RECORDS SHOWN:
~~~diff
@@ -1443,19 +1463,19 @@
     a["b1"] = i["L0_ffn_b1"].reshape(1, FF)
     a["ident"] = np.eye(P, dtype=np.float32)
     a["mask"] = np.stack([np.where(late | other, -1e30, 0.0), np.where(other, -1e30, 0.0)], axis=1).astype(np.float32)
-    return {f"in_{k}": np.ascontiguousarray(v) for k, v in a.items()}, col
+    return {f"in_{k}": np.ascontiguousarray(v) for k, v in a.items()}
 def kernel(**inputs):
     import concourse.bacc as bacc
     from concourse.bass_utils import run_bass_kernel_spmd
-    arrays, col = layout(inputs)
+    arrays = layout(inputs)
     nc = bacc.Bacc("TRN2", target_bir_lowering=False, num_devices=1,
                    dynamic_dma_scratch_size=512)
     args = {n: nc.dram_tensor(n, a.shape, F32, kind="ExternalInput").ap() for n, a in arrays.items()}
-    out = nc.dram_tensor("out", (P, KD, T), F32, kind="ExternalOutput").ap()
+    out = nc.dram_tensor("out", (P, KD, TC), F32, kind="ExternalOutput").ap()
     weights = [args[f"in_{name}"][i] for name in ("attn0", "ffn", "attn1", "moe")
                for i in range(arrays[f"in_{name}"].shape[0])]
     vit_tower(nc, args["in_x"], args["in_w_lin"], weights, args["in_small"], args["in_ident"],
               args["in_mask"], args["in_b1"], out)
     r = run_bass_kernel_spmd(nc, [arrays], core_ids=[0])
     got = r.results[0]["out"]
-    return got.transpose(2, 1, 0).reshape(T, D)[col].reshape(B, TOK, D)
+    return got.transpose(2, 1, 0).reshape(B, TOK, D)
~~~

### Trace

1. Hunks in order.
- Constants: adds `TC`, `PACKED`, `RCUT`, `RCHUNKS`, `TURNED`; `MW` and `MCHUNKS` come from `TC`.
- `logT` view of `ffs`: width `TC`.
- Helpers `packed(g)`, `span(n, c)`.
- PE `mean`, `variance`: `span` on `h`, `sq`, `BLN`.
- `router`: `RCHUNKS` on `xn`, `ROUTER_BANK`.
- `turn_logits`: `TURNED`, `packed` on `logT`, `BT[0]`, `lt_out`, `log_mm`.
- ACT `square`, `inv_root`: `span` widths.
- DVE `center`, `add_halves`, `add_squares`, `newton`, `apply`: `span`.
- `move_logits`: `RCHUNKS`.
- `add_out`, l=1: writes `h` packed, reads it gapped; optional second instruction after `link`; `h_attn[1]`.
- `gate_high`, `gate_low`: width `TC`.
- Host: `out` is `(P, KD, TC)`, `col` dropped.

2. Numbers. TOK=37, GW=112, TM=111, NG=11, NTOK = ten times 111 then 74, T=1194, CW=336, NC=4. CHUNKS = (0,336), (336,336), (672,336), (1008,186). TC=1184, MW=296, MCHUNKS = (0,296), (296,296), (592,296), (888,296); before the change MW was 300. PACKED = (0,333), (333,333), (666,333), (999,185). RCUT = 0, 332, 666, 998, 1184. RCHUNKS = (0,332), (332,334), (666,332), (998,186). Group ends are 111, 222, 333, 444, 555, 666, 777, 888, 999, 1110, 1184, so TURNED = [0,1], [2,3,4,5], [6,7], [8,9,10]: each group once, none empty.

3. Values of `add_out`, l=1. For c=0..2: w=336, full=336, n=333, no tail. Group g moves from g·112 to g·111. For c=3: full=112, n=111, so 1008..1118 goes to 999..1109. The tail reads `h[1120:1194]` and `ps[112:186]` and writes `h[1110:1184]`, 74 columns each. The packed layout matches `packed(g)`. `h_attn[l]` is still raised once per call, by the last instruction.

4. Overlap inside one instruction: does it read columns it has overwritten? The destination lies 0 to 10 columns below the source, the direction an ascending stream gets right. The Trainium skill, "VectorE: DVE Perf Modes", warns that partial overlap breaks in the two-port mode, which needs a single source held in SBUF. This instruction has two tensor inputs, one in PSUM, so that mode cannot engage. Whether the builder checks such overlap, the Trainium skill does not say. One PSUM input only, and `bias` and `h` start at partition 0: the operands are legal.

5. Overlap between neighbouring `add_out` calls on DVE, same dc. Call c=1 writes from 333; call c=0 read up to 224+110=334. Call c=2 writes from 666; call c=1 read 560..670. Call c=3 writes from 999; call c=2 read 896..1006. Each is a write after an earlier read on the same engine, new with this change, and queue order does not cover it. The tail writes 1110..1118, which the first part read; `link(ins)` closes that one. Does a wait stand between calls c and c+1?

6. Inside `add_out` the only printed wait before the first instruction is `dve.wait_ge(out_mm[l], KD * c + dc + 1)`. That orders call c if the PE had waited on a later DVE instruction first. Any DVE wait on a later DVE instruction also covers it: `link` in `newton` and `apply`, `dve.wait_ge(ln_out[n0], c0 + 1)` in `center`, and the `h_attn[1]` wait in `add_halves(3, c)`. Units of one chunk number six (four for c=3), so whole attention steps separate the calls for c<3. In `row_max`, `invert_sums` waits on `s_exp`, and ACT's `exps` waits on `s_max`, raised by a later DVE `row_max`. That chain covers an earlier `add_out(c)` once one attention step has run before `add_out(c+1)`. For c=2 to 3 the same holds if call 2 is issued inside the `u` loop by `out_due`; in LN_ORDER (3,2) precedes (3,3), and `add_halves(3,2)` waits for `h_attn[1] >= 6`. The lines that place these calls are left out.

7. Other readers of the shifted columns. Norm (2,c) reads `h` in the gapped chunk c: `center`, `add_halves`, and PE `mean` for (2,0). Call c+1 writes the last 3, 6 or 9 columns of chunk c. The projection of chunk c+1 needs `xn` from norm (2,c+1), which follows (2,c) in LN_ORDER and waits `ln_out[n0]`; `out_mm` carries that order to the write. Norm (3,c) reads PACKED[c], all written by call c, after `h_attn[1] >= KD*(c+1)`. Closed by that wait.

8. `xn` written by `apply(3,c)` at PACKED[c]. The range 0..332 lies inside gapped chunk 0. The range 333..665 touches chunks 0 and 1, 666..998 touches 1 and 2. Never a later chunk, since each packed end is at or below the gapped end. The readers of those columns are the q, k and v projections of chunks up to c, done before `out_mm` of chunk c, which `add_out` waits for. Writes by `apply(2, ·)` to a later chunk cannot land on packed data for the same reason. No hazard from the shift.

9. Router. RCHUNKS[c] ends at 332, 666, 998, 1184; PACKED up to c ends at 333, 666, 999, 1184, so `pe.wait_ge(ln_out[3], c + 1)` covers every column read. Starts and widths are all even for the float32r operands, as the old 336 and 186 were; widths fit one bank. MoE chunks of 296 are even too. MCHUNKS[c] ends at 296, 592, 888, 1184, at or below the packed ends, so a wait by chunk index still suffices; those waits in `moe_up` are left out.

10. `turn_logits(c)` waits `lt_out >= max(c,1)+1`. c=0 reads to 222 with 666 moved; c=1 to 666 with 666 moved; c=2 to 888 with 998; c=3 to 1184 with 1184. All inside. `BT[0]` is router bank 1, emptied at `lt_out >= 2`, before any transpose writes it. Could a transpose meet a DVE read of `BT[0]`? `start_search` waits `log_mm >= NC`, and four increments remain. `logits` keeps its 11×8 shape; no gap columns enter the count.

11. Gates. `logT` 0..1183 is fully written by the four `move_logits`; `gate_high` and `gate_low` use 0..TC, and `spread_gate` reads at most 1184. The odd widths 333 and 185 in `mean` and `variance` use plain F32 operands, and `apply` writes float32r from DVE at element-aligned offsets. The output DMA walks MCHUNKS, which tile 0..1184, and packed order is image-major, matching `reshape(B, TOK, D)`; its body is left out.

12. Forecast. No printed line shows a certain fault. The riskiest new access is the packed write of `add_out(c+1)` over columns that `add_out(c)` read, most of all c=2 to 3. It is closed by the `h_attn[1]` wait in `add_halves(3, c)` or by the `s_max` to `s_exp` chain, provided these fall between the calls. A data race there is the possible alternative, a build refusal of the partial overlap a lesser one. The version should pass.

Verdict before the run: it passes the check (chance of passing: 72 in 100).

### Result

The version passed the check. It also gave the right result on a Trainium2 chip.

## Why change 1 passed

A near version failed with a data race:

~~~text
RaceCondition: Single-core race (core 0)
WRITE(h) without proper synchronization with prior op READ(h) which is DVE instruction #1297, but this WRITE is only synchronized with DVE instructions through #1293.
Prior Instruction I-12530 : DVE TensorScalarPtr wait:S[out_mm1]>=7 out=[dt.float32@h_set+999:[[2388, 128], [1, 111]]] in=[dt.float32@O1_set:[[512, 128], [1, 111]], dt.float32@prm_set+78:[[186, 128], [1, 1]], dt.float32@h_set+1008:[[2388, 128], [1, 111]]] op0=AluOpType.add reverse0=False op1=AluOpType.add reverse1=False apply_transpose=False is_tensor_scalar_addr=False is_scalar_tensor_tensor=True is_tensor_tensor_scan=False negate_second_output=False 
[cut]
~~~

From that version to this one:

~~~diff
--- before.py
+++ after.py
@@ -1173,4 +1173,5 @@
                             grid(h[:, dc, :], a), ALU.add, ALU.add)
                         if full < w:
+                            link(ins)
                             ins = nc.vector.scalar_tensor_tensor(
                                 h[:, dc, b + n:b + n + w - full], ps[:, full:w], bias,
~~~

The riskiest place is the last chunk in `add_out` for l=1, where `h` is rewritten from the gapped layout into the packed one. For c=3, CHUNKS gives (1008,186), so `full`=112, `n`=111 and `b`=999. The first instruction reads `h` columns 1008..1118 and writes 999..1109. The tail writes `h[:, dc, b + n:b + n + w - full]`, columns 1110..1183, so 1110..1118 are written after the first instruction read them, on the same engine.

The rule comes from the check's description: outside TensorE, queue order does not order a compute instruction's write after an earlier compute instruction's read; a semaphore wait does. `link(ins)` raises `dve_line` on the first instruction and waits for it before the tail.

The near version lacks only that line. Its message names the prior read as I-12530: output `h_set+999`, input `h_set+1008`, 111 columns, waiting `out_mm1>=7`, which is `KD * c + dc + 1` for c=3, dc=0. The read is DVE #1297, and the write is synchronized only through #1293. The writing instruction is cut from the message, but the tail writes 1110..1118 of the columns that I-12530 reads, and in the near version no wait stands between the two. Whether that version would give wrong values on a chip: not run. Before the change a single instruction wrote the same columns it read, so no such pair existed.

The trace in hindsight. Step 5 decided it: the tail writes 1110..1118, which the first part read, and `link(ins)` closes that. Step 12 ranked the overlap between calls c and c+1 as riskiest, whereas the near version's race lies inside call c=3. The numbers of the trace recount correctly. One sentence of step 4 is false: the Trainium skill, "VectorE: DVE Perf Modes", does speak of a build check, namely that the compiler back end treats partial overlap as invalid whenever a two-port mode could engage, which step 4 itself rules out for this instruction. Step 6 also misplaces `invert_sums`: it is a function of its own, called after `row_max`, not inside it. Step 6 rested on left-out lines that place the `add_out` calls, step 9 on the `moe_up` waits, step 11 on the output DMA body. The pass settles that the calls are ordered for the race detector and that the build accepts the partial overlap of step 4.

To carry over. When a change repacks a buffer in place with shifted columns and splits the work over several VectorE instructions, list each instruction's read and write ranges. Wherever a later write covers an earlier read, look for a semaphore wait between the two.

PROBLEM STATEMENT: Look through the records for the word "span". Every line that has it should be copied.

COMPLETED TASK:
- Helpers `packed(g)`, `span(n, c)`.
- PE `mean`, `variance`: `span` on `h`, `sq`, `BLN`.
- ACT `square`, `inv_root`: `span` widths.
- DVE `center`, `add_halves`, `add_squares`, `newton`, `apply`: `span`.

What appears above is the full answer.